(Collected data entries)
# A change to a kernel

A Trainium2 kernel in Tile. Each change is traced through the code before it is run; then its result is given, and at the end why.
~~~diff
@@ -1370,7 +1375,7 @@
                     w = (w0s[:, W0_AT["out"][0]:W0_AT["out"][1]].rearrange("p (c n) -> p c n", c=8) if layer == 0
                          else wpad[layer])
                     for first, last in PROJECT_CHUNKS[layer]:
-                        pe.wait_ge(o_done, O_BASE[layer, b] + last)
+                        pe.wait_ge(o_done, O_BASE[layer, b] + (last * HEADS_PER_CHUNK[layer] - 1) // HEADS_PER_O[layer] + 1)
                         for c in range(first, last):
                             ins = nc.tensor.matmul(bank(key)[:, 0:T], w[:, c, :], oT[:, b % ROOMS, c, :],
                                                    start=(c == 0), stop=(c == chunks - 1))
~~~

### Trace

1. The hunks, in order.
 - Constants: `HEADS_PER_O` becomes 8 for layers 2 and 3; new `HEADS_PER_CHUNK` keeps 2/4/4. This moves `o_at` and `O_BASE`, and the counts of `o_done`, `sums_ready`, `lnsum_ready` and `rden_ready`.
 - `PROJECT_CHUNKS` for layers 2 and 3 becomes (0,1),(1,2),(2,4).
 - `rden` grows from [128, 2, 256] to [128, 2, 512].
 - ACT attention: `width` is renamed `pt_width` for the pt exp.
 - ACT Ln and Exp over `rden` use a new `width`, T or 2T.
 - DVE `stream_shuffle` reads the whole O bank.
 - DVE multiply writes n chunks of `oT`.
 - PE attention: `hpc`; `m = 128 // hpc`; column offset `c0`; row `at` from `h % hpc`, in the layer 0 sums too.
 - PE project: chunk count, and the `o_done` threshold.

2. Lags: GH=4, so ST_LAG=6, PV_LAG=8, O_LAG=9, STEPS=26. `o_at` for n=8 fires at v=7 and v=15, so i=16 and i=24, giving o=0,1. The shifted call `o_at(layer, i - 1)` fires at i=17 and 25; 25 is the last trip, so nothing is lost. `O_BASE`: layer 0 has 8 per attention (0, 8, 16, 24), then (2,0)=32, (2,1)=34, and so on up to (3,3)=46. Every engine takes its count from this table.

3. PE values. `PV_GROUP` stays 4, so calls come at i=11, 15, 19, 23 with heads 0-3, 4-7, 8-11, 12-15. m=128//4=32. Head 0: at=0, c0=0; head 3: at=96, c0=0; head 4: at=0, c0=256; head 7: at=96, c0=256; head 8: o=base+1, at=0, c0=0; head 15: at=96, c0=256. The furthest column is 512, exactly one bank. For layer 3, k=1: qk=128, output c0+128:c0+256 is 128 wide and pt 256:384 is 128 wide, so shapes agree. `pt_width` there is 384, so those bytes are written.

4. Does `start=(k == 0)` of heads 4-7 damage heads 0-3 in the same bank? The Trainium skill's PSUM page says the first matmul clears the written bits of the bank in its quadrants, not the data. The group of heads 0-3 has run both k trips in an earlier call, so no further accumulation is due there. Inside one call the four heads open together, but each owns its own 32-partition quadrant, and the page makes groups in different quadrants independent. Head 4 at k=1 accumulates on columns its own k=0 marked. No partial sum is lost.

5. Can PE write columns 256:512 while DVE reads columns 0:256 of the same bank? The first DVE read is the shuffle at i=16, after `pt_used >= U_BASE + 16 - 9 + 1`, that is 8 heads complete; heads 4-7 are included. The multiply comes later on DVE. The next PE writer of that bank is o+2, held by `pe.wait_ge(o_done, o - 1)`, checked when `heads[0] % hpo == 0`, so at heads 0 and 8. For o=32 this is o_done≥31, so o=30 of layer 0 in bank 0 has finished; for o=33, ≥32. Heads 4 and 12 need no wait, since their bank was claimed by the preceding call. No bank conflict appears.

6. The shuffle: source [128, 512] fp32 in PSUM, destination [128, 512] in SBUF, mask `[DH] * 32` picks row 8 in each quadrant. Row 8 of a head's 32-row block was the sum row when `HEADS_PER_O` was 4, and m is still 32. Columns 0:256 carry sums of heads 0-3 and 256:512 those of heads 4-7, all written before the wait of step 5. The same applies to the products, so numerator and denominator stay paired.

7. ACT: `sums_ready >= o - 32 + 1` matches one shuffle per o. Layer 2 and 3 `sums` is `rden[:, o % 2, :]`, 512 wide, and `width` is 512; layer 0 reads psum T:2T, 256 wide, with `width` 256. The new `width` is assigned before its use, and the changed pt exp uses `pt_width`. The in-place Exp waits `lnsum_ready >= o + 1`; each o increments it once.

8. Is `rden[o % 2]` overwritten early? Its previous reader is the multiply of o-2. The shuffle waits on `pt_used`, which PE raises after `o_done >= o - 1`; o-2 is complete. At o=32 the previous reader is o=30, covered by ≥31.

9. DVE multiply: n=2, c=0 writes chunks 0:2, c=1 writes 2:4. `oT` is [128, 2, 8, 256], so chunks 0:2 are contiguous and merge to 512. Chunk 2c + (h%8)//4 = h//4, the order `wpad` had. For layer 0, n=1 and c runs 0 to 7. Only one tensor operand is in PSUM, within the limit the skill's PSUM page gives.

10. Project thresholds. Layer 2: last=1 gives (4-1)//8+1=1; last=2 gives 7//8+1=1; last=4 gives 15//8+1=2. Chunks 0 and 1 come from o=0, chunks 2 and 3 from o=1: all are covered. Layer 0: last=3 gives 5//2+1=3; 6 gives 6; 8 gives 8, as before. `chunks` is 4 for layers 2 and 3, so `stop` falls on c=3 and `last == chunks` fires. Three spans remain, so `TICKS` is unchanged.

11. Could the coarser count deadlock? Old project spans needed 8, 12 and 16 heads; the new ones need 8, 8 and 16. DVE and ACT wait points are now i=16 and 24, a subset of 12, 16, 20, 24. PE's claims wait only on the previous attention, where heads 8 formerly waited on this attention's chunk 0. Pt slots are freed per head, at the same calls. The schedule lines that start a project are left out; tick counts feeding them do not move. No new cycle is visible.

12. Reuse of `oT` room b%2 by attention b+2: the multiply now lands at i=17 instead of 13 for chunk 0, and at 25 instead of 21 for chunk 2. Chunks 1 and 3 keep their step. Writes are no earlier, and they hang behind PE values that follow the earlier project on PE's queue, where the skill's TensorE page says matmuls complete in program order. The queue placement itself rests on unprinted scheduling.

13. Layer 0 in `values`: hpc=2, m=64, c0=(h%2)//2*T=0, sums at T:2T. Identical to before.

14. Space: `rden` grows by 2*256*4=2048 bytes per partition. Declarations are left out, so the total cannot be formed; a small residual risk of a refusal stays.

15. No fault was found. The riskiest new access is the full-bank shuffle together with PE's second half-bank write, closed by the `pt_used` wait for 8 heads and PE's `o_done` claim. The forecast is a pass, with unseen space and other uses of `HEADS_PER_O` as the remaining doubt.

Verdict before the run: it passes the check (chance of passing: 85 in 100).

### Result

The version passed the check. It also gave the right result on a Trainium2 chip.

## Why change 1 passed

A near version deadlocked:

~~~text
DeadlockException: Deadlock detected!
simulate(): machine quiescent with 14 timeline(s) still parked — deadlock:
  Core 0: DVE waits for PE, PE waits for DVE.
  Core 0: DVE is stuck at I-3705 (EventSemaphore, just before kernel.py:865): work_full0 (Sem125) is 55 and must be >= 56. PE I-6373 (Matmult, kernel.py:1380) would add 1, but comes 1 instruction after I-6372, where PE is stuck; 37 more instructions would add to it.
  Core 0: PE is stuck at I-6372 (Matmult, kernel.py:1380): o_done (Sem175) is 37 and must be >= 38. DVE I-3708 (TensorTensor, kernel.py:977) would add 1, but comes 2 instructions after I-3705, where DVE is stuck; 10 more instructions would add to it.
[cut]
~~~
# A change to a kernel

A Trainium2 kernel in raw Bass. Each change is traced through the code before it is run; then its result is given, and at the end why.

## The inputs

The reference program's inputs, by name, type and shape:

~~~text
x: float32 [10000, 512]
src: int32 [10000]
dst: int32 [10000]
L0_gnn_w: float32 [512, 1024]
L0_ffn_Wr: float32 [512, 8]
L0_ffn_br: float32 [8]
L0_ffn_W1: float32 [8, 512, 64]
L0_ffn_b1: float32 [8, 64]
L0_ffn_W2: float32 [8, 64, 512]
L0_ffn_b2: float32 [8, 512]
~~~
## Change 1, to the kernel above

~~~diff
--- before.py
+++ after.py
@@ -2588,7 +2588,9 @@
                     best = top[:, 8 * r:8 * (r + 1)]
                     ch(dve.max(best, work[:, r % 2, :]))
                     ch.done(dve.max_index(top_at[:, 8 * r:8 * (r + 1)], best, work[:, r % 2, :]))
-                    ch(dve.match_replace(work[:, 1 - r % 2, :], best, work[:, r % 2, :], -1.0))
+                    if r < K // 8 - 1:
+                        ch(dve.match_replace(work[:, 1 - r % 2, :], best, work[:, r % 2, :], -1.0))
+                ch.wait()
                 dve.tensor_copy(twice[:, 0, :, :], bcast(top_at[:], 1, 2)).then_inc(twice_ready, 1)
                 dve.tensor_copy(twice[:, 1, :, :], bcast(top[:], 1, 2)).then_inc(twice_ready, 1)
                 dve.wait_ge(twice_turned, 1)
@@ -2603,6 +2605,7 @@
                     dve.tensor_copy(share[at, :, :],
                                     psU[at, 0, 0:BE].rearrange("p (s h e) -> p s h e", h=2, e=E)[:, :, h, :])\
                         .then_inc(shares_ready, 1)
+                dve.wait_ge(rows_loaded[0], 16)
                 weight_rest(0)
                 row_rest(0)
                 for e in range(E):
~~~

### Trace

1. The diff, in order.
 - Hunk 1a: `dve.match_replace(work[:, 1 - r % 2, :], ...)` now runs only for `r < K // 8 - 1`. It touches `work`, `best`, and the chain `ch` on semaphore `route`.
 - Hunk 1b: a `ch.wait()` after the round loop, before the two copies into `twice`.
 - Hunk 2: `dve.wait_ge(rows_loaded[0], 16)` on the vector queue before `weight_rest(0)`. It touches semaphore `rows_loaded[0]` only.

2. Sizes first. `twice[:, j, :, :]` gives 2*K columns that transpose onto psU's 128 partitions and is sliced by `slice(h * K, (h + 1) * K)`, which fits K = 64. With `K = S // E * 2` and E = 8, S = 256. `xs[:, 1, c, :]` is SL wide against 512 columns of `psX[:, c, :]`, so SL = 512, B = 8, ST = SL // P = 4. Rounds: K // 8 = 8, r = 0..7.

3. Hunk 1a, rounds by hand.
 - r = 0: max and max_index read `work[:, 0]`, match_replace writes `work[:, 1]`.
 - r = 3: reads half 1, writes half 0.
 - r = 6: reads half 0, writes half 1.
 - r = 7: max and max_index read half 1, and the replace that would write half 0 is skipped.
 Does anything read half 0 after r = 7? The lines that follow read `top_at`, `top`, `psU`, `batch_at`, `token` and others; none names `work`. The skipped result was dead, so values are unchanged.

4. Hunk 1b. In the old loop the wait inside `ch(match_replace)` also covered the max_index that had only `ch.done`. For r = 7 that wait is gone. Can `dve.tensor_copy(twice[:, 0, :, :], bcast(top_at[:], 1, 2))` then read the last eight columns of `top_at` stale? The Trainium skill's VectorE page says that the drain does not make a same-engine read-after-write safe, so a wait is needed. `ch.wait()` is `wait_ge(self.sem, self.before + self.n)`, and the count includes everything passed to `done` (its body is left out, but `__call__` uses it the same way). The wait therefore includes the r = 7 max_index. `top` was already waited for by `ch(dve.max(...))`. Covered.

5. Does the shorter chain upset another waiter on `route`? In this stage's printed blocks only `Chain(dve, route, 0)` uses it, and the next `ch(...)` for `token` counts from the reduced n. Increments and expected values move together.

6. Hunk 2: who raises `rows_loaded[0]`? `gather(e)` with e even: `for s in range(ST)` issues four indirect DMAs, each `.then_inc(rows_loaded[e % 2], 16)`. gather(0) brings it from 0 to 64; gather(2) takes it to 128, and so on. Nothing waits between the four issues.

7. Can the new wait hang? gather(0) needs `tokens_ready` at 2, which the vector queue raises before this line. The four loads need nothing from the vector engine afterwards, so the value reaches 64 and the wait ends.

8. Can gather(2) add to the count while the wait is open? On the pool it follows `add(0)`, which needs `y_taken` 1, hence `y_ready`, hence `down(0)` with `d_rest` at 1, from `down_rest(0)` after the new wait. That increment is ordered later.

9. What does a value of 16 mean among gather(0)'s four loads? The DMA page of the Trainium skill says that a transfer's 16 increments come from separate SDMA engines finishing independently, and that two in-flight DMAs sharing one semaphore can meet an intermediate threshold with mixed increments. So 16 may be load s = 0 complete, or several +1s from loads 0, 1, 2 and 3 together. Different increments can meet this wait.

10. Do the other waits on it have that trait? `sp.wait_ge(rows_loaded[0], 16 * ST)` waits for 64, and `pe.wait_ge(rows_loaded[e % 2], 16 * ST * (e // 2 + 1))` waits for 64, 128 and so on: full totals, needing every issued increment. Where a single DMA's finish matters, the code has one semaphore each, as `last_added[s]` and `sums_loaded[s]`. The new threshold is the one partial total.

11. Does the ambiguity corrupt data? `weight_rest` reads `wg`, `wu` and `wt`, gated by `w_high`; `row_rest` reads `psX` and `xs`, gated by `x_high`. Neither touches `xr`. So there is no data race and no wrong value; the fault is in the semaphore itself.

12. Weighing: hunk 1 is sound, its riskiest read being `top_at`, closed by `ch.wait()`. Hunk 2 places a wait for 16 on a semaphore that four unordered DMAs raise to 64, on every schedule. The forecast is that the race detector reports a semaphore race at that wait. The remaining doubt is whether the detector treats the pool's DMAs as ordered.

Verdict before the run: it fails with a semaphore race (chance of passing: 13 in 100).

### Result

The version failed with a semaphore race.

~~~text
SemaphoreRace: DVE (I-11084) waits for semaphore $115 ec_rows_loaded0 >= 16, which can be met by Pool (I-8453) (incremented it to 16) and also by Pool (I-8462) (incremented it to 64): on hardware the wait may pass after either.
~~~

▶ EXERCISE DIRECTIONS
Bring together every line in the entries that holds the string "stays".

▶ TASK SOLUTION
3. PE values. `PV_GROUP` stays 4, so calls come at i=11, 15, 19, 23 with heads 0-3, 4-7, 8-11, 12-15. m=128//4=32. Head 0: at=0, c0=0; head 3: at=96, c0=0; head 4: at=0, c0=256; head 7: at=96, c0=256; head 8: o=base+1, at=0, c0=0; head 15: at=96, c0=256. The furthest column is 512, exactly one bank. For layer 3, k=1: qk=128, output c0+128:c0+256 is 128 wide and pt 256:384 is 128 wide, so shapes agree. `pt_width` there is 384, so those bytes are written.
14. Space: `rden` grows by 2*256*4=2048 bytes per partition. Declarations are left out, so the total cannot be formed; a small residual risk of a refusal stays.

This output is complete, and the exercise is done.